WHAT IS BEING ASKED =
Going down the data below, set down exactly the line with "forms | 515.8 |" and each line after it through the line with "The account below"; no other lines.

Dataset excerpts
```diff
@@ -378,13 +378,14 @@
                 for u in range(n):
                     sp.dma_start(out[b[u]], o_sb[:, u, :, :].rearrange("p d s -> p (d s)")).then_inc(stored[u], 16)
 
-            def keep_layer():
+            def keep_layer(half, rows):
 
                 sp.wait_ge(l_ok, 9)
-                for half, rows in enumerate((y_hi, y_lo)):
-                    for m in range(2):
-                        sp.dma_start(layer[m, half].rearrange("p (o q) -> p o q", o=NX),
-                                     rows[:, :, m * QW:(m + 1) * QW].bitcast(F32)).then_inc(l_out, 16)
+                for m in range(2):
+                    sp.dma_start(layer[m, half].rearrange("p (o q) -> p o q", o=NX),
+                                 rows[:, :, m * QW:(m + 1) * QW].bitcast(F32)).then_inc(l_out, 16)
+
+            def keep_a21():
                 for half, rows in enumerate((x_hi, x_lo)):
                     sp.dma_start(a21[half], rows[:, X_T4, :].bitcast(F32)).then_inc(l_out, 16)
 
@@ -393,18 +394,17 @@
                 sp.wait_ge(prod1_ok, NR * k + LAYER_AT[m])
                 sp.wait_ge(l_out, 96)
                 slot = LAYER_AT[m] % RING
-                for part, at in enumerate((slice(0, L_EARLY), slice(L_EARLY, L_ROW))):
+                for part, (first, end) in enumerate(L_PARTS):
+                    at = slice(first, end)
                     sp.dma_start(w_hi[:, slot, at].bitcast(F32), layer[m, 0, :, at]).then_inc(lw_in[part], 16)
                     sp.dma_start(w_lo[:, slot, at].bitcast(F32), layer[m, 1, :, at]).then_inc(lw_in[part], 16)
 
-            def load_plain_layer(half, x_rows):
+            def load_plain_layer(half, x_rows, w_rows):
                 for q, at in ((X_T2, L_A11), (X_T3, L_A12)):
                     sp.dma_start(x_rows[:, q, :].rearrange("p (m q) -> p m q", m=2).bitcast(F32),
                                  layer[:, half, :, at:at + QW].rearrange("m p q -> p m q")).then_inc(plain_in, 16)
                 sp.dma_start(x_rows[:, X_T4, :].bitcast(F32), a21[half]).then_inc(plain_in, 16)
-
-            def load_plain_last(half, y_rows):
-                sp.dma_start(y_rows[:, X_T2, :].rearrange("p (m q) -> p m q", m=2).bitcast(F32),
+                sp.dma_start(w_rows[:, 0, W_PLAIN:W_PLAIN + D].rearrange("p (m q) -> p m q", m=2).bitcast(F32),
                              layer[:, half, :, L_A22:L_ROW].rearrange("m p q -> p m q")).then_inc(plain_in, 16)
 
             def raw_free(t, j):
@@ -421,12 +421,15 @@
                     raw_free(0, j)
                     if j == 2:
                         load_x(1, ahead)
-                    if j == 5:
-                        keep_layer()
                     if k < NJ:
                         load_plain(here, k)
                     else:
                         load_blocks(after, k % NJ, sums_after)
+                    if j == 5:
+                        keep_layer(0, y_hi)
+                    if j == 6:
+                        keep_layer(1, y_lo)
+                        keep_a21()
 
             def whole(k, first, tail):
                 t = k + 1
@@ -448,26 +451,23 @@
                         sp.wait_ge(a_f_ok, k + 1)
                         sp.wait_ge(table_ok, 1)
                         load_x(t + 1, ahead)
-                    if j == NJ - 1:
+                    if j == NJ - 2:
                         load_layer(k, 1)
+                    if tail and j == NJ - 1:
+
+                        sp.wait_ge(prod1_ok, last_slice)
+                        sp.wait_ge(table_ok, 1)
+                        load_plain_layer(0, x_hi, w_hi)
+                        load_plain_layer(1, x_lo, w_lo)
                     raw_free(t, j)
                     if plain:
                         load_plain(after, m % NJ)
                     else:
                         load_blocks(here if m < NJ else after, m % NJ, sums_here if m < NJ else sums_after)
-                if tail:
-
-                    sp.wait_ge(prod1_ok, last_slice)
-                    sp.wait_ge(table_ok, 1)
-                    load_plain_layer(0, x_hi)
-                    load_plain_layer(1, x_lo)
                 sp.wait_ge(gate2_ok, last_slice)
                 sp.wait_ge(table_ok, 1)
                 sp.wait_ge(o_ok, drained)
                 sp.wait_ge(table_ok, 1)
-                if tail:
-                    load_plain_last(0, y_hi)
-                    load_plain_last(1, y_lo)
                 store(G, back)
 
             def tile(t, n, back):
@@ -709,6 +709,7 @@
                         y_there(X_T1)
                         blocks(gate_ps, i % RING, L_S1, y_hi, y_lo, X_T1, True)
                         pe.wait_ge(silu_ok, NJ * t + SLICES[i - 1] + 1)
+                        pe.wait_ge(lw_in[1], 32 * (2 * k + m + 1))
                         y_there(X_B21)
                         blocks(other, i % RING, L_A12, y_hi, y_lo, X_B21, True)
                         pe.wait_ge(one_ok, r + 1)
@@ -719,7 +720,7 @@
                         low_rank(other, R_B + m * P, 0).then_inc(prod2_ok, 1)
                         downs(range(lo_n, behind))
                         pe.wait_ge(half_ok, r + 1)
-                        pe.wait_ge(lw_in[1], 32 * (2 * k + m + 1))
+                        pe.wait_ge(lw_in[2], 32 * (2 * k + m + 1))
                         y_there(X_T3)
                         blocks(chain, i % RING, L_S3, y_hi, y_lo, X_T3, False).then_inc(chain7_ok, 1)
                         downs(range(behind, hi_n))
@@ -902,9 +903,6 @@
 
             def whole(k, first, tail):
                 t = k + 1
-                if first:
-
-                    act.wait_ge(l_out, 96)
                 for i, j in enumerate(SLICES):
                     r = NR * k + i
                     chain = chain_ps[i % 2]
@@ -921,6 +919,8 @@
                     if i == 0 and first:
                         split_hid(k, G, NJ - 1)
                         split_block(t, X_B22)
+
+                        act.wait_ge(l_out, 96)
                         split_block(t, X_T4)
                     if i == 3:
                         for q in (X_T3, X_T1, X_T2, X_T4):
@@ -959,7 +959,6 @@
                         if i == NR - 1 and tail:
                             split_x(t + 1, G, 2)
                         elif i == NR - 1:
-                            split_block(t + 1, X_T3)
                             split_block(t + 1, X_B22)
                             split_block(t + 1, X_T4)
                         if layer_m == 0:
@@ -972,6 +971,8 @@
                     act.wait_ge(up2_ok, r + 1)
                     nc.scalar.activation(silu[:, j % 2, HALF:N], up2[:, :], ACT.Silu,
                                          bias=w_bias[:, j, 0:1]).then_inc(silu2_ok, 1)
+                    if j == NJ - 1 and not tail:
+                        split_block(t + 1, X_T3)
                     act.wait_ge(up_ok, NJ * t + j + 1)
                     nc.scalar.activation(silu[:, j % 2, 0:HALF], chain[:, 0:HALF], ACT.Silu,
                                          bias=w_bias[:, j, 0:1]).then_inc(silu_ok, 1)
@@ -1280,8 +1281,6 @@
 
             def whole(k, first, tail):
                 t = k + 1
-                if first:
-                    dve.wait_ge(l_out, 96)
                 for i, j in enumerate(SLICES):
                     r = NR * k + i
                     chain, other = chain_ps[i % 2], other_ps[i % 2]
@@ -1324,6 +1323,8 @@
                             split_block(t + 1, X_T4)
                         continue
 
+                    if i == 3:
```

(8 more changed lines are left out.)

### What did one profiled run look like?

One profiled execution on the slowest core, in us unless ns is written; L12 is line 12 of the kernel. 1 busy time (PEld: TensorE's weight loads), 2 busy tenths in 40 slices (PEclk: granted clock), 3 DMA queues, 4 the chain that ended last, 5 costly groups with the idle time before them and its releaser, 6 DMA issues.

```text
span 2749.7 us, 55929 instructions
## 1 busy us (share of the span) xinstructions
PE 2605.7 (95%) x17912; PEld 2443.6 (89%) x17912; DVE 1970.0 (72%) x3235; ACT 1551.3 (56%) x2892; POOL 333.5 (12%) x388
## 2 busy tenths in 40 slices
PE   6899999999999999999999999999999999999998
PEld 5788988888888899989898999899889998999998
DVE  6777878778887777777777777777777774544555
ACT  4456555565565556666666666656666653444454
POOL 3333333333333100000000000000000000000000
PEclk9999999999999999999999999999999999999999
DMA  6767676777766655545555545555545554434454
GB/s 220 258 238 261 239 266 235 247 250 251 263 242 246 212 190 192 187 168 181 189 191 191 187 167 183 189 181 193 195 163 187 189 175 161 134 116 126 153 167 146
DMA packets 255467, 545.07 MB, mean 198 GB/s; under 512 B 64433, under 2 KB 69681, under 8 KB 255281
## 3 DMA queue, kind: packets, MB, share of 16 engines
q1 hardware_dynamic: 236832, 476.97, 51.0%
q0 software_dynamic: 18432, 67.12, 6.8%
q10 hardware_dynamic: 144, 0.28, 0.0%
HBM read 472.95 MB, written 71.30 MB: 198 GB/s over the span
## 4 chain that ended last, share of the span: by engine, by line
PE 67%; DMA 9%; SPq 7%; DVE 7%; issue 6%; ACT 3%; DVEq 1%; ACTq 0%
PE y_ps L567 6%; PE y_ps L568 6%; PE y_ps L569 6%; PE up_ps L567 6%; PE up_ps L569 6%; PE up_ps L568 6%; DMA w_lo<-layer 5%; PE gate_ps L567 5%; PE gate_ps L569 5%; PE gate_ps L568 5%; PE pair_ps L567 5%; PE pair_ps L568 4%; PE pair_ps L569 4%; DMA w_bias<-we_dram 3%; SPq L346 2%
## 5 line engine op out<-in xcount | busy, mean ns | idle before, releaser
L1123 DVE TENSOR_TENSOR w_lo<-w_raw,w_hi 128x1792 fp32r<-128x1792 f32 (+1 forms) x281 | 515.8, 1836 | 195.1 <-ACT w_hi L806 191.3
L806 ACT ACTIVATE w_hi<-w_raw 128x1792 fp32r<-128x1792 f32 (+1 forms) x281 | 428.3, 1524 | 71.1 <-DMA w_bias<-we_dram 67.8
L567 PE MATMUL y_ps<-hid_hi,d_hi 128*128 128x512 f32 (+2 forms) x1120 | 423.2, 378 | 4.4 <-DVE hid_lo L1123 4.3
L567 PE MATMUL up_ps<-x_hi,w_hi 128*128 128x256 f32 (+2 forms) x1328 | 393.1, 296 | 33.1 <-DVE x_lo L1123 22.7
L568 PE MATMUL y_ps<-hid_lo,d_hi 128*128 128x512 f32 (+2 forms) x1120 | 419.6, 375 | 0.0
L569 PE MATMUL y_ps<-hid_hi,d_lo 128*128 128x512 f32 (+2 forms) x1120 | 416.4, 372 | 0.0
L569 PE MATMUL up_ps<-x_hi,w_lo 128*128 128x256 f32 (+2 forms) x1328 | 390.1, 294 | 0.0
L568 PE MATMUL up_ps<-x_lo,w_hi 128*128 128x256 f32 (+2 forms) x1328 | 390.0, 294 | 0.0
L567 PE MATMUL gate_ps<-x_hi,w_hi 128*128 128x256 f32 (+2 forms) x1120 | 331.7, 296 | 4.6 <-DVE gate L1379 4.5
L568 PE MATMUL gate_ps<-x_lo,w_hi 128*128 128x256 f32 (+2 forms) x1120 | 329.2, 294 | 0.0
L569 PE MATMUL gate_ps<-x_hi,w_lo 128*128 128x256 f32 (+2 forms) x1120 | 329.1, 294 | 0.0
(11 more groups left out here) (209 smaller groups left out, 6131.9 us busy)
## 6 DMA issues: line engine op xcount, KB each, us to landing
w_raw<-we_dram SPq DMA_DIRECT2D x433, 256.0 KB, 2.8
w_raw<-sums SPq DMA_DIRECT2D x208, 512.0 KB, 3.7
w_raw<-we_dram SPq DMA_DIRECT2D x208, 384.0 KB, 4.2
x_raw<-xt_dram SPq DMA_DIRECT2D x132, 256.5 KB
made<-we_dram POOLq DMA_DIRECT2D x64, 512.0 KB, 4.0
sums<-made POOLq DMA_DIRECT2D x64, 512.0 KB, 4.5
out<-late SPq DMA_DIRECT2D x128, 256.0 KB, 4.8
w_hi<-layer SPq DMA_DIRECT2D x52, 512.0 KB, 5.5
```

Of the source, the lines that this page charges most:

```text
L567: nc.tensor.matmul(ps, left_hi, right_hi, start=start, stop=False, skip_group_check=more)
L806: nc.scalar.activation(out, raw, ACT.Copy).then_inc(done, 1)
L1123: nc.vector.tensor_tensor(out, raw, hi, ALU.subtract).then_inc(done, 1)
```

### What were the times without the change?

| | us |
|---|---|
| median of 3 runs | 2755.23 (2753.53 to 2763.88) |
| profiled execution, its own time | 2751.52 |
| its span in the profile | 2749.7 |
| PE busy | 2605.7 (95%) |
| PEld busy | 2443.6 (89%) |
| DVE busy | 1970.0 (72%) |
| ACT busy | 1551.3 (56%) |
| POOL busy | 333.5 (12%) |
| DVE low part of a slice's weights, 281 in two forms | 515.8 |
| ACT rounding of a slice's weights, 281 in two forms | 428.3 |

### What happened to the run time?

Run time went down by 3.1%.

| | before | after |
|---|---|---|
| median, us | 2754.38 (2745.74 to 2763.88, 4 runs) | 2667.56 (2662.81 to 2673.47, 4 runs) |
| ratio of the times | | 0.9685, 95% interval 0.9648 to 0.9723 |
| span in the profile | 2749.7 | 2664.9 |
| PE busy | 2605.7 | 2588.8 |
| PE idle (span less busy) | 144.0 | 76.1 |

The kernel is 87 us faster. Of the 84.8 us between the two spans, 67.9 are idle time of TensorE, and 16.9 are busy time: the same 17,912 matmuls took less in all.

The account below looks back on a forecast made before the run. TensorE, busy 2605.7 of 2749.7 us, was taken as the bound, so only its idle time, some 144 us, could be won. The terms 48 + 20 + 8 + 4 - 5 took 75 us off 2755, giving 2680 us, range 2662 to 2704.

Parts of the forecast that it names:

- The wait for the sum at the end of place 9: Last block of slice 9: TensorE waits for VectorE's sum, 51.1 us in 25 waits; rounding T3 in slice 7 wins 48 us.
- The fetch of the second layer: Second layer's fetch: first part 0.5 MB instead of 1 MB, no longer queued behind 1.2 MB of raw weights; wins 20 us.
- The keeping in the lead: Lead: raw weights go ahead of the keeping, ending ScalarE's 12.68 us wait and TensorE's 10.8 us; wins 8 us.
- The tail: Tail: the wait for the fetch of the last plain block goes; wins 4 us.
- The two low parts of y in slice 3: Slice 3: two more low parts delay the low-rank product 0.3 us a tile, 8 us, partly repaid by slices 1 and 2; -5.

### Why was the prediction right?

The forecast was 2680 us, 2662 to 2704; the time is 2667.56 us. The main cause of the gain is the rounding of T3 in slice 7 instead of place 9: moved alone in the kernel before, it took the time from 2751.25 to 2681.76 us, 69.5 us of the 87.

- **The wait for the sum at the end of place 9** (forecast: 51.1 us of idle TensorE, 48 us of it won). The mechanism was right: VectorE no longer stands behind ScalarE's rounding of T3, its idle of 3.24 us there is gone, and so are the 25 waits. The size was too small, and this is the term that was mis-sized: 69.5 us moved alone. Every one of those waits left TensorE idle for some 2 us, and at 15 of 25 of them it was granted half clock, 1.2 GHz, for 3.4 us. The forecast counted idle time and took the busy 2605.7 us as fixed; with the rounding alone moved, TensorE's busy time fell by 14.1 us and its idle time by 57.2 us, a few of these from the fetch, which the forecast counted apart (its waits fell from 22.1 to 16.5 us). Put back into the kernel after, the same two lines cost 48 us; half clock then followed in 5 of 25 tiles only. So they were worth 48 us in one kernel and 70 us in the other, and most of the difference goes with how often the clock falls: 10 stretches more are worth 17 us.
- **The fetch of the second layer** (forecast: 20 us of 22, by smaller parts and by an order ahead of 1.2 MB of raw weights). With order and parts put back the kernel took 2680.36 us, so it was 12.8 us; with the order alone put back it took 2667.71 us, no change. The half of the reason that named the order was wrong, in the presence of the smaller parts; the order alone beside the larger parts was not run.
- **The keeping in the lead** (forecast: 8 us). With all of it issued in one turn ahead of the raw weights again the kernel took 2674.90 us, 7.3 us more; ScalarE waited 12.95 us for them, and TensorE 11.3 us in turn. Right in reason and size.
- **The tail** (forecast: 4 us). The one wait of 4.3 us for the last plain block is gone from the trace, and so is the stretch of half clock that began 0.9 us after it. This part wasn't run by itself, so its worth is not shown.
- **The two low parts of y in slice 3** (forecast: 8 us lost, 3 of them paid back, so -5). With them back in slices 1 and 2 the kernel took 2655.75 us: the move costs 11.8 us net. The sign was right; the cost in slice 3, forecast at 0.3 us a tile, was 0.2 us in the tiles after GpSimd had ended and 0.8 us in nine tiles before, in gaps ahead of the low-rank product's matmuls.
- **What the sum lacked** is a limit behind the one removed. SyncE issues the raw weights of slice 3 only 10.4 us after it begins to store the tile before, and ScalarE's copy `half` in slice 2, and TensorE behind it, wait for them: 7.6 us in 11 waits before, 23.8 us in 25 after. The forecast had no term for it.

OUTPUT OF THE EXERCISE =
| DVE low part of a slice's weights, 281 in two forms | 515.8 |
| ACT rounding of a slice's weights, 281 in two forms | 428.3 |

### What happened to the run time?

Run time went down by 3.1%.

| | before | after |
|---|---|---|
| median, us | 2754.38 (2745.74 to 2763.88, 4 runs) | 2667.56 (2662.81 to 2673.47, 4 runs) |
| ratio of the times | | 0.9685, 95% interval 0.9648 to 0.9723 |
| span in the profile | 2749.7 | 2664.9 |
| PE busy | 2605.7 | 2588.8 |
| PE idle (span less busy) | 144.0 | 76.1 |

The kernel is 87 us faster. Of the 84.8 us between the two spans, 67.9 are idle time of TensorE, and 16.9 are busy time: the same 17,912 matmuls took less in all.

The account below looks back on a forecast made before the run. TensorE, busy 2605.7 of 2749.7 us, was taken as the bound, so only its idle time, some 144 us, could be won. The terms 48 + 20 + 8 + 4 - 5 took 75 us off 2755, giving 2680 us, range 2662 to 2704.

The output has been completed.